CasaLingua
Multilingual AI assistant that simplifies housing applications. Capstone project for Columbia's Justice Through Code program.
What it is
A multilingual AI voice and text assistant for simplifying housing applications. Users submit input as audio, image, or text in any language; CasaLingua routes it to the appropriate processor, extracts the information needed to populate a housing form, and returns a simplified, readable output with an audit trail.

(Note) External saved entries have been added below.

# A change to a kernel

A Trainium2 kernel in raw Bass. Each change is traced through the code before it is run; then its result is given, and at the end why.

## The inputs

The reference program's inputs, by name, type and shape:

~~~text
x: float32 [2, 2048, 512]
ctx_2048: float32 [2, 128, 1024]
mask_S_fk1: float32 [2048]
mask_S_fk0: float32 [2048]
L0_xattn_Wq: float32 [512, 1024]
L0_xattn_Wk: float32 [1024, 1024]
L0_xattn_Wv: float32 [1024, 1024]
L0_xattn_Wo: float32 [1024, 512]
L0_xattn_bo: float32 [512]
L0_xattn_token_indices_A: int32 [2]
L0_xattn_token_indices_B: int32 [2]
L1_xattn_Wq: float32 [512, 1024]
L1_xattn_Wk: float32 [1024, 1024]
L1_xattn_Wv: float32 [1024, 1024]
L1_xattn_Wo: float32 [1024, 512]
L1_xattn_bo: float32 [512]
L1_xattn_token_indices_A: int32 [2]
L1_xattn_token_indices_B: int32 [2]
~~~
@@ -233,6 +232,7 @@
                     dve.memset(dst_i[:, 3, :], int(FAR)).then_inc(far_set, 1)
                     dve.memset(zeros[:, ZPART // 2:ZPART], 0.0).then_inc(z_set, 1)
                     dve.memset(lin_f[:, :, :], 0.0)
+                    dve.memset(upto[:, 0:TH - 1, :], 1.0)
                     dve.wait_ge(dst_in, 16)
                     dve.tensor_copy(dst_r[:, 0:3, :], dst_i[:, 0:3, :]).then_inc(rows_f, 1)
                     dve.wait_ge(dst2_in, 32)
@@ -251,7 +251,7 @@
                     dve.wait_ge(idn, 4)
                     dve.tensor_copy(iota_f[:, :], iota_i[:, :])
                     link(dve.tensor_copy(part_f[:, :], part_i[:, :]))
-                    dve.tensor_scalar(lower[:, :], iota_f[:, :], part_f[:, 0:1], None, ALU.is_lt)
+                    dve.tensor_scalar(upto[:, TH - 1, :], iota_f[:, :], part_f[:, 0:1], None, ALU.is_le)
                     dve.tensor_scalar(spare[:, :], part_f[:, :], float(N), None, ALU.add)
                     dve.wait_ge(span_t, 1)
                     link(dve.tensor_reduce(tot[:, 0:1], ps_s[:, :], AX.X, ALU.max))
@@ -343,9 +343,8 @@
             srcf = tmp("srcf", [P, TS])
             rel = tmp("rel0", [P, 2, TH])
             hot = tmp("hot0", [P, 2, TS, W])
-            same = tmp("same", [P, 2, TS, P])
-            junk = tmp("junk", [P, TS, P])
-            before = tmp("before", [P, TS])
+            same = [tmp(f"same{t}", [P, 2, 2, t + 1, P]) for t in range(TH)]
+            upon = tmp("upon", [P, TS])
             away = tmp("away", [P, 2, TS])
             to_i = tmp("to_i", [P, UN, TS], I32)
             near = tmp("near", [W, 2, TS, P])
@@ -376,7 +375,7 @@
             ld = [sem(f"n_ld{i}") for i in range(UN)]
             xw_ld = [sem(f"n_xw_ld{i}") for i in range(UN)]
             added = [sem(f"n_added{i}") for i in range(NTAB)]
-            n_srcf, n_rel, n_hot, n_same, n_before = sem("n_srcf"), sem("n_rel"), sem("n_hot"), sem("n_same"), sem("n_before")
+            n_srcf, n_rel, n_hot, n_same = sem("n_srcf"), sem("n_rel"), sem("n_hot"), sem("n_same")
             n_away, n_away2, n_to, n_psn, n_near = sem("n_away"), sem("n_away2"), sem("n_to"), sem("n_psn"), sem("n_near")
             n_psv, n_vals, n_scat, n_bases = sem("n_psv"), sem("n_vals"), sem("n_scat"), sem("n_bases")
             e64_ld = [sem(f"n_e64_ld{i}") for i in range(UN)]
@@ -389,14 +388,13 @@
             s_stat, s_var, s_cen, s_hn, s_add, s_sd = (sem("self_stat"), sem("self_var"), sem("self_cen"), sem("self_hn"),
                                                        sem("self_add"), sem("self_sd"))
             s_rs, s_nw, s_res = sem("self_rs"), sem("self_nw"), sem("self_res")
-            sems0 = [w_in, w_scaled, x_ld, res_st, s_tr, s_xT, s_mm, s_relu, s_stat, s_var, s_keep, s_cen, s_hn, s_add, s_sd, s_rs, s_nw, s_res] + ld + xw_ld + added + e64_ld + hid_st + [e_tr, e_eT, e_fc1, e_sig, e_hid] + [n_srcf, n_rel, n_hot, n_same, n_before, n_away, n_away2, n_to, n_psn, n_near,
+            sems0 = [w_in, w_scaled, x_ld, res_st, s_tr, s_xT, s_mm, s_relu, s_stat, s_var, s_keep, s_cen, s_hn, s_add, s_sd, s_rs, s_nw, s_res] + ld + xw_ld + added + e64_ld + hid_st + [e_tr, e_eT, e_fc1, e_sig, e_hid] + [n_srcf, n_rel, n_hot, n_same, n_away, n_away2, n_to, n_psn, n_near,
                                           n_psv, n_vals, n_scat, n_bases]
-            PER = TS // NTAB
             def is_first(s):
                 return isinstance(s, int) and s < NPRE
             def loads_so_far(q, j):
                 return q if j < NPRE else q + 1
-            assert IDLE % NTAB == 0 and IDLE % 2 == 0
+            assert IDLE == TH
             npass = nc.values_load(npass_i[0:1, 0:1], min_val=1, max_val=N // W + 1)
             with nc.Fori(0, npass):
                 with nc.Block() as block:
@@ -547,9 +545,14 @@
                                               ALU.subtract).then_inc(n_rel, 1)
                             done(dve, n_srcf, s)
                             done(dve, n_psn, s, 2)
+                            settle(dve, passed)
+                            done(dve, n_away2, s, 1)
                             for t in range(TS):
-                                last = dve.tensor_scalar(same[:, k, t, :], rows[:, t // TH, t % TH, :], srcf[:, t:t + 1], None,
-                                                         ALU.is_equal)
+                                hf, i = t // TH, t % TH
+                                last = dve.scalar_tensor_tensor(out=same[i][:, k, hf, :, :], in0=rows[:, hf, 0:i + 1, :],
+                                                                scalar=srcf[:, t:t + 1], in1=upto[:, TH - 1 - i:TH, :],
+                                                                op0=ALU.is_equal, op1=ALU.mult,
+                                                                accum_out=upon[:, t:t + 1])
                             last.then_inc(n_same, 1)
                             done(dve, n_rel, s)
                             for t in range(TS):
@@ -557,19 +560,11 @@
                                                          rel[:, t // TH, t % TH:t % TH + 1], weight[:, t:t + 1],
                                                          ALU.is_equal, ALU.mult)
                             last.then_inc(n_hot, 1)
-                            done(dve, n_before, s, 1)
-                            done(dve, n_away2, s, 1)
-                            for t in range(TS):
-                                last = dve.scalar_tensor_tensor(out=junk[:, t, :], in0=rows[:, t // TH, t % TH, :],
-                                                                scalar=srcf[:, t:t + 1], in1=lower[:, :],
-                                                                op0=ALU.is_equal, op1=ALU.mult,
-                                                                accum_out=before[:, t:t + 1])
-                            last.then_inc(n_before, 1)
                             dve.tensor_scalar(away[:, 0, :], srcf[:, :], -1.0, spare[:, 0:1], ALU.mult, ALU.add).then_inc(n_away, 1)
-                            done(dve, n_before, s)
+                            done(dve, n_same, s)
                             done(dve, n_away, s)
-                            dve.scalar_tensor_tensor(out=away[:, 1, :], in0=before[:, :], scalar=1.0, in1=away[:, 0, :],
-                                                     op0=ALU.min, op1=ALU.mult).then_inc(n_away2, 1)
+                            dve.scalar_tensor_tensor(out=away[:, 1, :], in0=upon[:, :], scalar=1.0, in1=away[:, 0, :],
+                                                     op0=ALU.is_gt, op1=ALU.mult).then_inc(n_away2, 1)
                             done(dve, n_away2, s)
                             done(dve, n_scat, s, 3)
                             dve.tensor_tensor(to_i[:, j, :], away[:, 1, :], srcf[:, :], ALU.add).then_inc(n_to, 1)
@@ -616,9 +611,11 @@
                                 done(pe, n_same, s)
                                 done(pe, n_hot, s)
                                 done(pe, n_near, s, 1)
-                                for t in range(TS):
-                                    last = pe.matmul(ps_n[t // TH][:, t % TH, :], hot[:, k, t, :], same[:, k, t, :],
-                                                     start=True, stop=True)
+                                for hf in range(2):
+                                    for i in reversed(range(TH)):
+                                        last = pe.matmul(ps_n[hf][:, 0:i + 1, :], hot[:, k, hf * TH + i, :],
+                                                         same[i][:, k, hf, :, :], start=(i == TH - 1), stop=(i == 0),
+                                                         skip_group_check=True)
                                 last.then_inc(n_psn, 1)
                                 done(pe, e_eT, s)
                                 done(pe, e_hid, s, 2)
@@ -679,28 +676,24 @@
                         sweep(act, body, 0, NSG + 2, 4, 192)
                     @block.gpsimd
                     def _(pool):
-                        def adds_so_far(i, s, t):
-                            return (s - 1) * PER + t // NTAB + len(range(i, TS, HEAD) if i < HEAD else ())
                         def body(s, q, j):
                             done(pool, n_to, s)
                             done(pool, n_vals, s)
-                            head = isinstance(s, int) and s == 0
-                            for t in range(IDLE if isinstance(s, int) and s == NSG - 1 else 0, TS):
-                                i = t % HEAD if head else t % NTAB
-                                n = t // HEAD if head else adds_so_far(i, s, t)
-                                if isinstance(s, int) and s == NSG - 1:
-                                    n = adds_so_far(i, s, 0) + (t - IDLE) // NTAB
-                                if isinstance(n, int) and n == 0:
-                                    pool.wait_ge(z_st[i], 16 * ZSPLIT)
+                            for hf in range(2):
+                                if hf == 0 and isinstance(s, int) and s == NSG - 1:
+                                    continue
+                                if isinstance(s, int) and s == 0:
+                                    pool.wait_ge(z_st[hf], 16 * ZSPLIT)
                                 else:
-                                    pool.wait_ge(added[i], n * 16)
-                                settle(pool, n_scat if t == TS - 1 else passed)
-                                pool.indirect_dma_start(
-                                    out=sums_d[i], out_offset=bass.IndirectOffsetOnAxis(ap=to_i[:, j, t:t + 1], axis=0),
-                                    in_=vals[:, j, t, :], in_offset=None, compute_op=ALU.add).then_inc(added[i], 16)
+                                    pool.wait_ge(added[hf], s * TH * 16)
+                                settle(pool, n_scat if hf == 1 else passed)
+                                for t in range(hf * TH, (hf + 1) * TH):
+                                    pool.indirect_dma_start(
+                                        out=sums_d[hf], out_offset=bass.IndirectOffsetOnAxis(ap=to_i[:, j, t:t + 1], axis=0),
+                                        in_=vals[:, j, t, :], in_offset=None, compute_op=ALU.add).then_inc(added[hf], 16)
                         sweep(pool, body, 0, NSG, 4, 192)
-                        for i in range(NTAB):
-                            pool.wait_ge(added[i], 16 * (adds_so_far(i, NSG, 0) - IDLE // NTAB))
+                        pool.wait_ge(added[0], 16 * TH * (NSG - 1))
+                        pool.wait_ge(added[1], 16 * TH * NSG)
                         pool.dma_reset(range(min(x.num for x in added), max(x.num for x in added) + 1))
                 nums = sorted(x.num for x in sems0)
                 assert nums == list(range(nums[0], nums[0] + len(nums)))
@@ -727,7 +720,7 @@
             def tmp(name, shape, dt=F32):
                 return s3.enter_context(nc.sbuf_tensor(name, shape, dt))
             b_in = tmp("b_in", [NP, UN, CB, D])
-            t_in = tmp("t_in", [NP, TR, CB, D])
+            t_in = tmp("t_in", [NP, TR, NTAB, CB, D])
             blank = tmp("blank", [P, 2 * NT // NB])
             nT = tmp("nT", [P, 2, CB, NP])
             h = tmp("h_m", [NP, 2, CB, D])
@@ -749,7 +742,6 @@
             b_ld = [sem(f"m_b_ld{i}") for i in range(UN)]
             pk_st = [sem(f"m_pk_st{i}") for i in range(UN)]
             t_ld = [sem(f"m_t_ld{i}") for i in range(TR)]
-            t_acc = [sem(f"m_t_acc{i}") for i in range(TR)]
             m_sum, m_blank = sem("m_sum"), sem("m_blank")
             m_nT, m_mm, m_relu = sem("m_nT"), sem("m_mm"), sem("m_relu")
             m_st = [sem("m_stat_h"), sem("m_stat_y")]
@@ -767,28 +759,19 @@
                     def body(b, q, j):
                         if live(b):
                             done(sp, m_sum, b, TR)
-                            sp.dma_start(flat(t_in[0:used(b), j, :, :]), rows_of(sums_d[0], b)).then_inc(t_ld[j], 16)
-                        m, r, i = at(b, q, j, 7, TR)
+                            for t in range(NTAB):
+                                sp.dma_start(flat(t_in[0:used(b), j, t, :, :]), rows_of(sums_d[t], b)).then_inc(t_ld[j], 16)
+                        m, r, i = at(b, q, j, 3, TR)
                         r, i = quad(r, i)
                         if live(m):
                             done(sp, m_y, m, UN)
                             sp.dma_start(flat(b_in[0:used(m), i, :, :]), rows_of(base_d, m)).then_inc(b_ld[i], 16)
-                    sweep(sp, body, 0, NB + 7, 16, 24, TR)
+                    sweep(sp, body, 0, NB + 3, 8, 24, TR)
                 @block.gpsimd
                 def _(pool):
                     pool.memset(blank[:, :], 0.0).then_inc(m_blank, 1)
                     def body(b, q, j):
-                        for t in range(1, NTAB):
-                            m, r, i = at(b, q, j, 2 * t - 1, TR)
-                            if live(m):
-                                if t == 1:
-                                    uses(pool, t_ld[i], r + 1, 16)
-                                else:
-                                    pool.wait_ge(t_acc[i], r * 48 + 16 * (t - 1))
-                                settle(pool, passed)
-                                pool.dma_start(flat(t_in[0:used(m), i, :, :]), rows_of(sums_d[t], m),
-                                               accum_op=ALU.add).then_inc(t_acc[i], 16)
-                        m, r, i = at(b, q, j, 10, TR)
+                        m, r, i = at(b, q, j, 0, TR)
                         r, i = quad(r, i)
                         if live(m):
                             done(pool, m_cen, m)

Capstone project for Columbia University’s Justice Through Code program. Python backend, modular pipeline, self-hosted.
Why housing
Housing applications are the canonical case for language accessibility as a safety-critical domain. A form filled out wrong, or skipped because the applicant can’t read it, can cost someone a roof. The failure mode isn’t “user has a bad experience” — it’s “user doesn’t get housed.” The posture required is closer to a clinical pipeline than a translation convenience tool.
Architecture
The system is organized around a pipeline of narrow, replaceable modules:
- Input funnel — detects file type (
.txt,.pdf, image, audio) and routes to OCR, ASR, or direct text handling. - Text pipeline — orchestrates named-entity recognition, translation, and governance checks over the routed input.
- Translation — translates to or from English, with simplification of legal and bureaucratic phrasing.
- NER — extracts identity and application fields (name, address, DOB, etc.) to auto-populate housing forms.
- Governance layer — applies ethical audits over every output: bias checks, fidelity checks, PII compliance. Returns a confidence score and alignment check on every response.
- Admin panel — operator surface for reviewing audits and output quality.
The governance layer is the part worth calling out. It is not a post-hoc content filter; it is a first-class pipeline stage whose output is stored alongside the user-facing response. Every translation and every field extraction carries an audit record. In a domain where a wrong answer costs someone housing, “the system said so” is not good enough — the system has to show its work.
The lesson
The architectural decision that mattered was making governance a pipeline stage, not a middleware layer. Middleware filters can be disabled or bypassed; pipeline stages produce artifacts that are part of the response record. If you can’t point to the audit trail, you can’t claim the output is safe — and in services adjacent to housing, legal, and healthcare, that’s the whole game.